=== MATERIAL FOR THIS EXERCISE ===

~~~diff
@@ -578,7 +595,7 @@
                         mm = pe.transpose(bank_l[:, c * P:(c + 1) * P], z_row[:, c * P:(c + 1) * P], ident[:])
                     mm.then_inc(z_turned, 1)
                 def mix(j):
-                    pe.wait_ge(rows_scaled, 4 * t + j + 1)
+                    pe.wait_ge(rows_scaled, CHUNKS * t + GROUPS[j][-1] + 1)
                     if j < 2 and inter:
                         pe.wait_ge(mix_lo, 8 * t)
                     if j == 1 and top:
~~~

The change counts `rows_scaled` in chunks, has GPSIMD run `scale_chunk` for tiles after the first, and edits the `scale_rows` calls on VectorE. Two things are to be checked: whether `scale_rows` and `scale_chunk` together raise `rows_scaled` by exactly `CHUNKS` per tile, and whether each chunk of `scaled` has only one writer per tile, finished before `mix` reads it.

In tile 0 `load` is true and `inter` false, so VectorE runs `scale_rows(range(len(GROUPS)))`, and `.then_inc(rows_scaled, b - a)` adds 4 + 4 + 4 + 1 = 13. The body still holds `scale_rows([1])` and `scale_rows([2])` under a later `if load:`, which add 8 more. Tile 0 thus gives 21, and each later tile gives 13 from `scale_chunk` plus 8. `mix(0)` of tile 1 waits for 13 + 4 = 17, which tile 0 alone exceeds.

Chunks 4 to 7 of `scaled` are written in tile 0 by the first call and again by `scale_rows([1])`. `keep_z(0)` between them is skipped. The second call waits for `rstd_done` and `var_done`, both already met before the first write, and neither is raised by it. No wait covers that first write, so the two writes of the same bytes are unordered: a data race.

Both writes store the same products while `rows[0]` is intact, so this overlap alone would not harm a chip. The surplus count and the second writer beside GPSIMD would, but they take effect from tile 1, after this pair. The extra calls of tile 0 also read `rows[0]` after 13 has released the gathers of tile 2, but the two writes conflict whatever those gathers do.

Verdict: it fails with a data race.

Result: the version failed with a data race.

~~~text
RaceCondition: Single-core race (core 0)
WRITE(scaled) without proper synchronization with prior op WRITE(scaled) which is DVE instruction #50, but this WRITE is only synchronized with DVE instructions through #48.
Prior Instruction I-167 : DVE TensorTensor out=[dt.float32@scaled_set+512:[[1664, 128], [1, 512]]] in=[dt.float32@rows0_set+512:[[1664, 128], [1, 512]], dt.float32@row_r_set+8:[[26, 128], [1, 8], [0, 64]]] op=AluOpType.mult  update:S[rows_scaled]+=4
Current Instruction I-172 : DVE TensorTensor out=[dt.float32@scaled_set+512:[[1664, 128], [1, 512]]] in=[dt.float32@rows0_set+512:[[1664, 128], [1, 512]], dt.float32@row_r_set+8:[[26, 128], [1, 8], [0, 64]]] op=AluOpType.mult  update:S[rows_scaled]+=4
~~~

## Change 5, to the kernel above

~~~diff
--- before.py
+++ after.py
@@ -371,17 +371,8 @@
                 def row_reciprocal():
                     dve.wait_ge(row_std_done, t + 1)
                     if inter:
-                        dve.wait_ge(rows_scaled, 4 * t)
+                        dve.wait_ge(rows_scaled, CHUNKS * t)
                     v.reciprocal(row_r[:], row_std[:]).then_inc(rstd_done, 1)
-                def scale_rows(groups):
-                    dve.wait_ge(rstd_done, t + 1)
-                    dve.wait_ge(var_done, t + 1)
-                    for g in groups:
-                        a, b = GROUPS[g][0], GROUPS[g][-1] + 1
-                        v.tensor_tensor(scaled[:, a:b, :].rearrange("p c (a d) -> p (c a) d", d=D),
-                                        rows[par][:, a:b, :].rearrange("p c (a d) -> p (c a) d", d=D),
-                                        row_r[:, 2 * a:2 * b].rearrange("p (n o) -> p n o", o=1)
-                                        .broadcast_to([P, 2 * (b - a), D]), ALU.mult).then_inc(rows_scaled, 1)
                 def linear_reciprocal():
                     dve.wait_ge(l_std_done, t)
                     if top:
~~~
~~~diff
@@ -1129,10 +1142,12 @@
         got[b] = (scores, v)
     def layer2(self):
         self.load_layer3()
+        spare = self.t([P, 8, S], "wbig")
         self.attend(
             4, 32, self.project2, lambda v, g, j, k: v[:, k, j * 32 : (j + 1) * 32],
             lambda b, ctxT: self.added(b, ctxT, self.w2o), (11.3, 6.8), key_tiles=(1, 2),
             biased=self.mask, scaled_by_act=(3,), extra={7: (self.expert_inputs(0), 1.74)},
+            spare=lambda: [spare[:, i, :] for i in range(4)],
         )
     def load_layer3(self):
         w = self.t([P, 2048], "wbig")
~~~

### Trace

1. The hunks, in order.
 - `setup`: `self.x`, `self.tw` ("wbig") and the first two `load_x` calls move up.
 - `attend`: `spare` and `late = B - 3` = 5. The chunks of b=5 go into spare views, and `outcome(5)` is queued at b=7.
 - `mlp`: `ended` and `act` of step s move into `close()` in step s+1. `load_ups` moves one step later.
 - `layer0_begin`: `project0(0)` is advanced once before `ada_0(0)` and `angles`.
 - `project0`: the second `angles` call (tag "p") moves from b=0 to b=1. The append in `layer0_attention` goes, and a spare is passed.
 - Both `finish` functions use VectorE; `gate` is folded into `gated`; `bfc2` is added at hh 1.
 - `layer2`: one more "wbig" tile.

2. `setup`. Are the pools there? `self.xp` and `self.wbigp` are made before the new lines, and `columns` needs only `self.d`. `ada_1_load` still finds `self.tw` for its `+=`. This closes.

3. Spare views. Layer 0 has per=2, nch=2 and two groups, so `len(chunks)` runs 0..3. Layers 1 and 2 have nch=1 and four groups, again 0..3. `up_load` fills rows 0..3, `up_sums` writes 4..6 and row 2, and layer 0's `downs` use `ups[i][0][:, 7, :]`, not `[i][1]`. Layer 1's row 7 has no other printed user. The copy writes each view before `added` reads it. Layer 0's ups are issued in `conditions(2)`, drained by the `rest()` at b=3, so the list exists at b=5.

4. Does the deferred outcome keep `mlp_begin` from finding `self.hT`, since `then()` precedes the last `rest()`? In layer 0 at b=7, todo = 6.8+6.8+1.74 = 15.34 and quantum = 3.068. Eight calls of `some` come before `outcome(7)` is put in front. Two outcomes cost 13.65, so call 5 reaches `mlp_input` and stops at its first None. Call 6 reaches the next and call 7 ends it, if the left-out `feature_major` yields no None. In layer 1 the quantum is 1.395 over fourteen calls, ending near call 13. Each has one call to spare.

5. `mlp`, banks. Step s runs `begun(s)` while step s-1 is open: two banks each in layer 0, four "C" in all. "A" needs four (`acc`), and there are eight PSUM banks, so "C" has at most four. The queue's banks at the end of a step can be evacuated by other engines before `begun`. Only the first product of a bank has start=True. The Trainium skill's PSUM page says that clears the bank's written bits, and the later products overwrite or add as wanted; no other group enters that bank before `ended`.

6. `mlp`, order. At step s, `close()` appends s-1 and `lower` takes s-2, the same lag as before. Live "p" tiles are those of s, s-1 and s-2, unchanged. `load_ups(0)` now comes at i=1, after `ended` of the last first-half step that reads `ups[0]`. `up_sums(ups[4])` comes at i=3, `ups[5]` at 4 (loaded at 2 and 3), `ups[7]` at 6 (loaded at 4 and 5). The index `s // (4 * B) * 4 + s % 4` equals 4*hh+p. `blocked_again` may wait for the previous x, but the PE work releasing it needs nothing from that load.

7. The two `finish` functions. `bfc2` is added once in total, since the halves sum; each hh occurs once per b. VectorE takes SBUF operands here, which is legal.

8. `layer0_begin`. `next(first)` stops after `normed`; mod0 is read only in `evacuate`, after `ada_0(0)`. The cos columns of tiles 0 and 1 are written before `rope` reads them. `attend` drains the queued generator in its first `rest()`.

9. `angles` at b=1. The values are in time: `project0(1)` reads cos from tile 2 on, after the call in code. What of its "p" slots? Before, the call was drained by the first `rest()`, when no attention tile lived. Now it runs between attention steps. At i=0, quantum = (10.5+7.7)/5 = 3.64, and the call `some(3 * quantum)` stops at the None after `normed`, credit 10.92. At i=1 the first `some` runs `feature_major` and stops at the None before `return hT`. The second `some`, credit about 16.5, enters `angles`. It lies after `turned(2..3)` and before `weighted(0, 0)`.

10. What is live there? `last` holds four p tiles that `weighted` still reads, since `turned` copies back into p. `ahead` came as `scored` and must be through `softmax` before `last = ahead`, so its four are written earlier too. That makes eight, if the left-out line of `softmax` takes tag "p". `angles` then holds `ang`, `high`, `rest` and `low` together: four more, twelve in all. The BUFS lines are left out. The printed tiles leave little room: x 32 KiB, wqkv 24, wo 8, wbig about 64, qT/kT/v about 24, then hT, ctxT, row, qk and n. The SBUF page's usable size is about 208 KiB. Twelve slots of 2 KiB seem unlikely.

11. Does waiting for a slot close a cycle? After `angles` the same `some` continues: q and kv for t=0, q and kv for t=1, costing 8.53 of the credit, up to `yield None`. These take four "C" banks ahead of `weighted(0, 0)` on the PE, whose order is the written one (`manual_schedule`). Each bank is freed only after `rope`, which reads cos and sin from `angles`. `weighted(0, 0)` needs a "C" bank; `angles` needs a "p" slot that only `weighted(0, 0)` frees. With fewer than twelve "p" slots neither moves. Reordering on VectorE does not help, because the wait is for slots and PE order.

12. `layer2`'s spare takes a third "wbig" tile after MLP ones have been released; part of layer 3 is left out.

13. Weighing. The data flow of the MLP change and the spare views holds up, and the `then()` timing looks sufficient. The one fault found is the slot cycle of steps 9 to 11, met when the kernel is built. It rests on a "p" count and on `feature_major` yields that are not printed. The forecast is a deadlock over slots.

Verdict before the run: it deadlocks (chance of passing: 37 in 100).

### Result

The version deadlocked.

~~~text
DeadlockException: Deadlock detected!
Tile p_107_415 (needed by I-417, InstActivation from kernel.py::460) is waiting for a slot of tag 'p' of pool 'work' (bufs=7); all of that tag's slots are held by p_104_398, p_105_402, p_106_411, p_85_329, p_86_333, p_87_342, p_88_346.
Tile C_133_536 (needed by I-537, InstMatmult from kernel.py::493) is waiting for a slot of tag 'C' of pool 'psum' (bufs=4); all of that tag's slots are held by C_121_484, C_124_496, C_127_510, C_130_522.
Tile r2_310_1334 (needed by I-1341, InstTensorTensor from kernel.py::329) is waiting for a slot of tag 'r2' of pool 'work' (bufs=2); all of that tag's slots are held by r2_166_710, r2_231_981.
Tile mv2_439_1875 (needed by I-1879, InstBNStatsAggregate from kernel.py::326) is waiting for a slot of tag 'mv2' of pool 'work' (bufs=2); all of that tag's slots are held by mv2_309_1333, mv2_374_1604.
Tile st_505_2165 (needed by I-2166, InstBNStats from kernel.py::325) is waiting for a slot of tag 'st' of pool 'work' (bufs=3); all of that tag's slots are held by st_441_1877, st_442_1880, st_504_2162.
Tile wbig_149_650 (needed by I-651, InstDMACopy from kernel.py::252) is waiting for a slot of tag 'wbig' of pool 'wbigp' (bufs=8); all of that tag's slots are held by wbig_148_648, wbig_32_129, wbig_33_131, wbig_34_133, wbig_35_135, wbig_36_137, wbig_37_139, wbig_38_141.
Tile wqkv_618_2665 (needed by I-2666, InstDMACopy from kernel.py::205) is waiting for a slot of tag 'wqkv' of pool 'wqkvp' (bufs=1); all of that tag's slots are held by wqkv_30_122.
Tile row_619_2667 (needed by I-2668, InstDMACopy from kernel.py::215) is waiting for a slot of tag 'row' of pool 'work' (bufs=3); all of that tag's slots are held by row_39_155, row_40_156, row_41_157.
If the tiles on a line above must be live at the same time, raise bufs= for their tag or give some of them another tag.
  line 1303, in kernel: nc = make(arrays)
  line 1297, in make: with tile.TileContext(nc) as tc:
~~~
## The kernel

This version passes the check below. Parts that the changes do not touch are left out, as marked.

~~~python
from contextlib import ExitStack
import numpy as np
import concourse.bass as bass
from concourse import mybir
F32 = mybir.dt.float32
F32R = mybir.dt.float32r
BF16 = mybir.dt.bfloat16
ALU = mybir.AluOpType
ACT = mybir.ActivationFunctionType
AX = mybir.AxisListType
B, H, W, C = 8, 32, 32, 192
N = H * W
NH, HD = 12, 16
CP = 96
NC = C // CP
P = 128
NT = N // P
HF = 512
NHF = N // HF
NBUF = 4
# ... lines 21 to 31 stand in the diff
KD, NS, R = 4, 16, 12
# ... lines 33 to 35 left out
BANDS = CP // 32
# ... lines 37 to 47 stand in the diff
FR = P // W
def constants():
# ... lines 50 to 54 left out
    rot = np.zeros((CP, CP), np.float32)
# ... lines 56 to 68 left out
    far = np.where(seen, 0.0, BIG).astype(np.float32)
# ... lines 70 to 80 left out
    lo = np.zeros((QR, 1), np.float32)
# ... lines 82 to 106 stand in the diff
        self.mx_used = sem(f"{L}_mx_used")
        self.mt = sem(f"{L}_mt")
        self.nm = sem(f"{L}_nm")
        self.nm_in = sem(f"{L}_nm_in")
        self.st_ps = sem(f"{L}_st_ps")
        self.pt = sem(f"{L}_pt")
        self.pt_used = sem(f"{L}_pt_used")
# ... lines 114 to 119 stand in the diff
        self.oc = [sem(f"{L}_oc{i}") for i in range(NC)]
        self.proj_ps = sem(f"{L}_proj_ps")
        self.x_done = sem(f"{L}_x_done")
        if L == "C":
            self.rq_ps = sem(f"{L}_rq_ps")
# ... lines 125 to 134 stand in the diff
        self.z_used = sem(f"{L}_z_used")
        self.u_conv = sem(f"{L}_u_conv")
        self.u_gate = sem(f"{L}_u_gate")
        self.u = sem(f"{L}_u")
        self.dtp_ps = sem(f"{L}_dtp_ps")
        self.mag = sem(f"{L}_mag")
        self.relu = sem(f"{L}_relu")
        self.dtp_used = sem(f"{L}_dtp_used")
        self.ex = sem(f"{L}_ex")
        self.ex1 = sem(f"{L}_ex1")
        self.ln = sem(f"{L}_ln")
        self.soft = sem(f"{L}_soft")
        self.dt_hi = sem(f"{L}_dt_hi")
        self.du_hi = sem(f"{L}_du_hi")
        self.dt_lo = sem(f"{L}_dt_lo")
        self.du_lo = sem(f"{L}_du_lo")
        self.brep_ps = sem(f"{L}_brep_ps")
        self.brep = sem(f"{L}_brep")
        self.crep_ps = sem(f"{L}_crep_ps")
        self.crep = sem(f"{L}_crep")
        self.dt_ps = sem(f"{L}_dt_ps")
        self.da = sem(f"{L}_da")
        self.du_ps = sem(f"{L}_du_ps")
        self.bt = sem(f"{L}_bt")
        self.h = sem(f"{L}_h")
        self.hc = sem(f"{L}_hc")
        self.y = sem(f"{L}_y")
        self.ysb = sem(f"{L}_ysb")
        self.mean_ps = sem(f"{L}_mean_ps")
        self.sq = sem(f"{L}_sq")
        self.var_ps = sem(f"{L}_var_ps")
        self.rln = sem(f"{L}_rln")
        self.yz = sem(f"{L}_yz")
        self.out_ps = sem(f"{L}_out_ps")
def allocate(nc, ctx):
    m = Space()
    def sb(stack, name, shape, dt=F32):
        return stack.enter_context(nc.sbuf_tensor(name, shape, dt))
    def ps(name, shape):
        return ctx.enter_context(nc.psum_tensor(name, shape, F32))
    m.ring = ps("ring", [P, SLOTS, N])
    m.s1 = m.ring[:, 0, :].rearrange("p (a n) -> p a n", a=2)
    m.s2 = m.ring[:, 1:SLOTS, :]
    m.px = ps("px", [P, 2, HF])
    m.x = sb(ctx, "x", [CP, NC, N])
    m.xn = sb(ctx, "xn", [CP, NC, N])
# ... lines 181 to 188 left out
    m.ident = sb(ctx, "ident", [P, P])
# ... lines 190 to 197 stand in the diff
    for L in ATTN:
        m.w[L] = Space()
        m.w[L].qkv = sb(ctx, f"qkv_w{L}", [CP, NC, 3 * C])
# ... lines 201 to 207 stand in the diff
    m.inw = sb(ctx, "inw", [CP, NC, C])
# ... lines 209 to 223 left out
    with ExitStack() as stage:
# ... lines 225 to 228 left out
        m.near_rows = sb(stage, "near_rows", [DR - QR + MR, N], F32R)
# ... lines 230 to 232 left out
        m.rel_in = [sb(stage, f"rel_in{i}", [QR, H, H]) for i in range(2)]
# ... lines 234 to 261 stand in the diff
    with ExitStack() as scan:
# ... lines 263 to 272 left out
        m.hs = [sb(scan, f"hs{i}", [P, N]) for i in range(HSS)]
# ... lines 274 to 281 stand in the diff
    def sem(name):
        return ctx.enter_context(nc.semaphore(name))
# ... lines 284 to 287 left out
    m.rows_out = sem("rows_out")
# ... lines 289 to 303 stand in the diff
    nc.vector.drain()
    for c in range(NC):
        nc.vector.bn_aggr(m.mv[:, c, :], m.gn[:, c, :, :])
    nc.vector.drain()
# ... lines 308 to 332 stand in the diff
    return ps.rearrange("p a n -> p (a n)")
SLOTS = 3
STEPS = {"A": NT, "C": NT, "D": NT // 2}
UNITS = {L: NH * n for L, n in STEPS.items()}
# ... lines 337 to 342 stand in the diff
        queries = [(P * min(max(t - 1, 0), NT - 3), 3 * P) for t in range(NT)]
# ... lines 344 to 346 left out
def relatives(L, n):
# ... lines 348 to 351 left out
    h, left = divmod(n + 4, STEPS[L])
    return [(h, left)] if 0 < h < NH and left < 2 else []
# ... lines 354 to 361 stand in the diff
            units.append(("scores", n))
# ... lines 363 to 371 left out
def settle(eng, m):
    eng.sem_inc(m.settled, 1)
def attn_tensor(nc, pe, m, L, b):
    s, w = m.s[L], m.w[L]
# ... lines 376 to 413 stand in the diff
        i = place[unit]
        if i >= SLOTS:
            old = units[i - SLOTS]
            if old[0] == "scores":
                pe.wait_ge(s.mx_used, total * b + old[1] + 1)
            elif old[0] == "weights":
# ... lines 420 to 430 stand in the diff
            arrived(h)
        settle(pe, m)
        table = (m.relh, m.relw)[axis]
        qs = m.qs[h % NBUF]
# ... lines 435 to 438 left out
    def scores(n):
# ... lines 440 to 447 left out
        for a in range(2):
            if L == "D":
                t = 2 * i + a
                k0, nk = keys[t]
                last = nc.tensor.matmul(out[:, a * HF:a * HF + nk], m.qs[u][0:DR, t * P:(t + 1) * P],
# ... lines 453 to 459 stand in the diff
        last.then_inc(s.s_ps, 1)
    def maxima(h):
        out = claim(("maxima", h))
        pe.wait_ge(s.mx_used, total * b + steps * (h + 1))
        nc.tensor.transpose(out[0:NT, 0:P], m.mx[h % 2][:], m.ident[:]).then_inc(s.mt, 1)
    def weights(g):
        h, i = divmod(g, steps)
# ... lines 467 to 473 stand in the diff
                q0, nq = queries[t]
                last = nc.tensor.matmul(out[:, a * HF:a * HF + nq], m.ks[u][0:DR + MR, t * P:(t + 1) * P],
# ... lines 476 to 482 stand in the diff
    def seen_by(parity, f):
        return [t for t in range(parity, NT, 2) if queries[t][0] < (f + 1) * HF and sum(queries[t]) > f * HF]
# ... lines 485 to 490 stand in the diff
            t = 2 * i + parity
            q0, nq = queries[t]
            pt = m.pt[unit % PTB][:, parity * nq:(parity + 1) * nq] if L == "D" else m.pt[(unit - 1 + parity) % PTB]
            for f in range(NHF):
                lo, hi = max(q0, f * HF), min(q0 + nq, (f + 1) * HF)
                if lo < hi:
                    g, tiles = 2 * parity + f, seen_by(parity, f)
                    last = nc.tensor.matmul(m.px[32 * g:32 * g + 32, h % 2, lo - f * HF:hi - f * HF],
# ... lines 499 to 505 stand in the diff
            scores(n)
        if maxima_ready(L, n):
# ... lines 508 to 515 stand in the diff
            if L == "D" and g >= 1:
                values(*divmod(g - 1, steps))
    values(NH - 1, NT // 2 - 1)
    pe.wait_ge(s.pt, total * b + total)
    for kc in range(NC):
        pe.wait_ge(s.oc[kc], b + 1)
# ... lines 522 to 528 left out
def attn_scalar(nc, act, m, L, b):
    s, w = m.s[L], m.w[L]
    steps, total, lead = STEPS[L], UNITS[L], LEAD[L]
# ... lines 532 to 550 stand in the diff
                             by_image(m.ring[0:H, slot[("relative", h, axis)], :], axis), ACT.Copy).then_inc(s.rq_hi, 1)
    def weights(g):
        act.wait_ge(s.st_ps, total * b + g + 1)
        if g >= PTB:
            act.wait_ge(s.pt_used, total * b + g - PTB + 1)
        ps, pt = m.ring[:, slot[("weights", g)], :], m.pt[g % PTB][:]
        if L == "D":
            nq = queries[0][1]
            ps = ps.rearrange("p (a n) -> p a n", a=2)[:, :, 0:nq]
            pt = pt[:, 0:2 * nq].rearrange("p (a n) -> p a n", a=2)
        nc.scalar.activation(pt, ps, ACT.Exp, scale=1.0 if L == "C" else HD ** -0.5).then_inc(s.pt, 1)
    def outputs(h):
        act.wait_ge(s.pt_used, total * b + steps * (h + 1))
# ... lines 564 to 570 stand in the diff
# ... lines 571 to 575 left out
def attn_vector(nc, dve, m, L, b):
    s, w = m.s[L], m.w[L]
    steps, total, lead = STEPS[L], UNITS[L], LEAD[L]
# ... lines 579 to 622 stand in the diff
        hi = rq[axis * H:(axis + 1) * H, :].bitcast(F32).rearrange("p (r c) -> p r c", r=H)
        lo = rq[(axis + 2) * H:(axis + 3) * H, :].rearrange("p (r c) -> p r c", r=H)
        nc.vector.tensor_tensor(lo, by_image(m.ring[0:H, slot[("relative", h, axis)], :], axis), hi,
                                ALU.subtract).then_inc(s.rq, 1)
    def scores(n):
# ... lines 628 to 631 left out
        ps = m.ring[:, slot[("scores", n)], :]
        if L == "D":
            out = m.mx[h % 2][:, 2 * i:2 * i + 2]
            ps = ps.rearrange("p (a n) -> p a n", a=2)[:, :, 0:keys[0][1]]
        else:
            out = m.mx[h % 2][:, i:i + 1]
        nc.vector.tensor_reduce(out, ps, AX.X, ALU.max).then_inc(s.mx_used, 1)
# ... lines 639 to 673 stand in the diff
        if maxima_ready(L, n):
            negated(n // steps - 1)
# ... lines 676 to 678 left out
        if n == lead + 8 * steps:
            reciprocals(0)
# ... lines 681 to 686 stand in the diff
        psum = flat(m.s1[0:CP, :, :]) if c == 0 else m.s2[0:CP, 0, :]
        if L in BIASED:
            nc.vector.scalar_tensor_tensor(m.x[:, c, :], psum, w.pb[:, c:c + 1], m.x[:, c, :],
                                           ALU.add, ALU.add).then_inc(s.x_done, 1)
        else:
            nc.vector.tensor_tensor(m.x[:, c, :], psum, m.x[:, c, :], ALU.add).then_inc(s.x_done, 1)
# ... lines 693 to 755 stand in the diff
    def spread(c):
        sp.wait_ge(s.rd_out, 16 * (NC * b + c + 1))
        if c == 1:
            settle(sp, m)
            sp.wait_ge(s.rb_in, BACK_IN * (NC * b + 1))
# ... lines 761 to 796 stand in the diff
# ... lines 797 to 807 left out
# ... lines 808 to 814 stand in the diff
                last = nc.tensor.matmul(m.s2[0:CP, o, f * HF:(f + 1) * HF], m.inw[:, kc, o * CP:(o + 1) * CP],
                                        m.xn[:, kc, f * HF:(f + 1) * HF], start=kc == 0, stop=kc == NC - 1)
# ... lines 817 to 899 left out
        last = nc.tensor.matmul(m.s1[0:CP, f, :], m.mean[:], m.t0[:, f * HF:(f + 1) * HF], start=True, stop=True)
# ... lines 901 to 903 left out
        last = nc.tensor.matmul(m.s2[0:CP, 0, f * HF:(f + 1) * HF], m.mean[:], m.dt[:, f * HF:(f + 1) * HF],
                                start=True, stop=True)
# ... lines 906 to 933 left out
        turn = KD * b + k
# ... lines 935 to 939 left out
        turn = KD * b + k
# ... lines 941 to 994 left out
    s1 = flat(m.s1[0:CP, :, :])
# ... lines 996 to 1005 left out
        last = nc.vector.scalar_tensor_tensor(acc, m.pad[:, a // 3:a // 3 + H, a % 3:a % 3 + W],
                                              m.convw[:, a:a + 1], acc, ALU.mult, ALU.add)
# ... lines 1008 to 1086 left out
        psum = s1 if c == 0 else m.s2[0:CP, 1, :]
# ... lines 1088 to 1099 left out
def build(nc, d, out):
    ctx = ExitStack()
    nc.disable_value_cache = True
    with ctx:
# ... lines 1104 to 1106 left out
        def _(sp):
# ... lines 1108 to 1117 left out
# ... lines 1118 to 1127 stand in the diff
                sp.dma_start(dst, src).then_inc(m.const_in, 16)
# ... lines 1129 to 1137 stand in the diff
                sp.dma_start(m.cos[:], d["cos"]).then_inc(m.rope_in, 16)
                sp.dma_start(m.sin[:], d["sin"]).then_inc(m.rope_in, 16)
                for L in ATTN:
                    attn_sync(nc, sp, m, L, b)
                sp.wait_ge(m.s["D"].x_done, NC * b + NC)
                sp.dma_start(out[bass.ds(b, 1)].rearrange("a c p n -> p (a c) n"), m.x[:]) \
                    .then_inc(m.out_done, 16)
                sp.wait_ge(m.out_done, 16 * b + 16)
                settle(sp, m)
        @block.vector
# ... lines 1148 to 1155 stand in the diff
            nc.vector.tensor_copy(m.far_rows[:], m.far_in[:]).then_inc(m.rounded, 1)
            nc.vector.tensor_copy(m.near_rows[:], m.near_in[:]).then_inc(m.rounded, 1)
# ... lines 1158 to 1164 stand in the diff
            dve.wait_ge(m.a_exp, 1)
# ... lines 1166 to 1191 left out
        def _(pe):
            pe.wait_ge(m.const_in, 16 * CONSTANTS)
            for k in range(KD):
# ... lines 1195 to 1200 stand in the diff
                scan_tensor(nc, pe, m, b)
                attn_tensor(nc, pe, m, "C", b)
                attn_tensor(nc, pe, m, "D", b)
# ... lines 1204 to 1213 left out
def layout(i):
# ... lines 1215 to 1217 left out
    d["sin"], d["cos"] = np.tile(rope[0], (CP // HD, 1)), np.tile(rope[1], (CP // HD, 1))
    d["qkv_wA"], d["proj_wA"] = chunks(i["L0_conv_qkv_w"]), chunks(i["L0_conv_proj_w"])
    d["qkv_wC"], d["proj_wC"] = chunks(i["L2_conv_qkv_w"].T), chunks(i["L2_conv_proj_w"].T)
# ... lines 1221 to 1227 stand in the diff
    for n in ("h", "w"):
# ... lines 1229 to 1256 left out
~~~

===

• _EXERCISE DETAILS_
Would you print, exactly as written, every line above from the one holding "Tile wbig_149_650 (needed" through the one holding "Tile wqkv_618_2665 (needed", with both included and no other lines?

• _TASK RESPONSE_
Tile wbig_149_650 (needed by I-651, InstDMACopy from kernel.py::252) is waiting for a slot of tag 'wbig' of pool 'wbigp' (bufs=8); all of that tag's slots are held by wbig_148_648, wbig_32_129, wbig_33_131, wbig_34_133, wbig_35_135, wbig_36_137, wbig_37_139, wbig_38_141.
Tile wqkv_618_2665 (needed by I-2666, InstDMACopy from kernel.py::205) is waiting for a slot of tag 'wqkv' of pool 'wqkvp' (bufs=1); all of that tag's slots are held by wqkv_30_122.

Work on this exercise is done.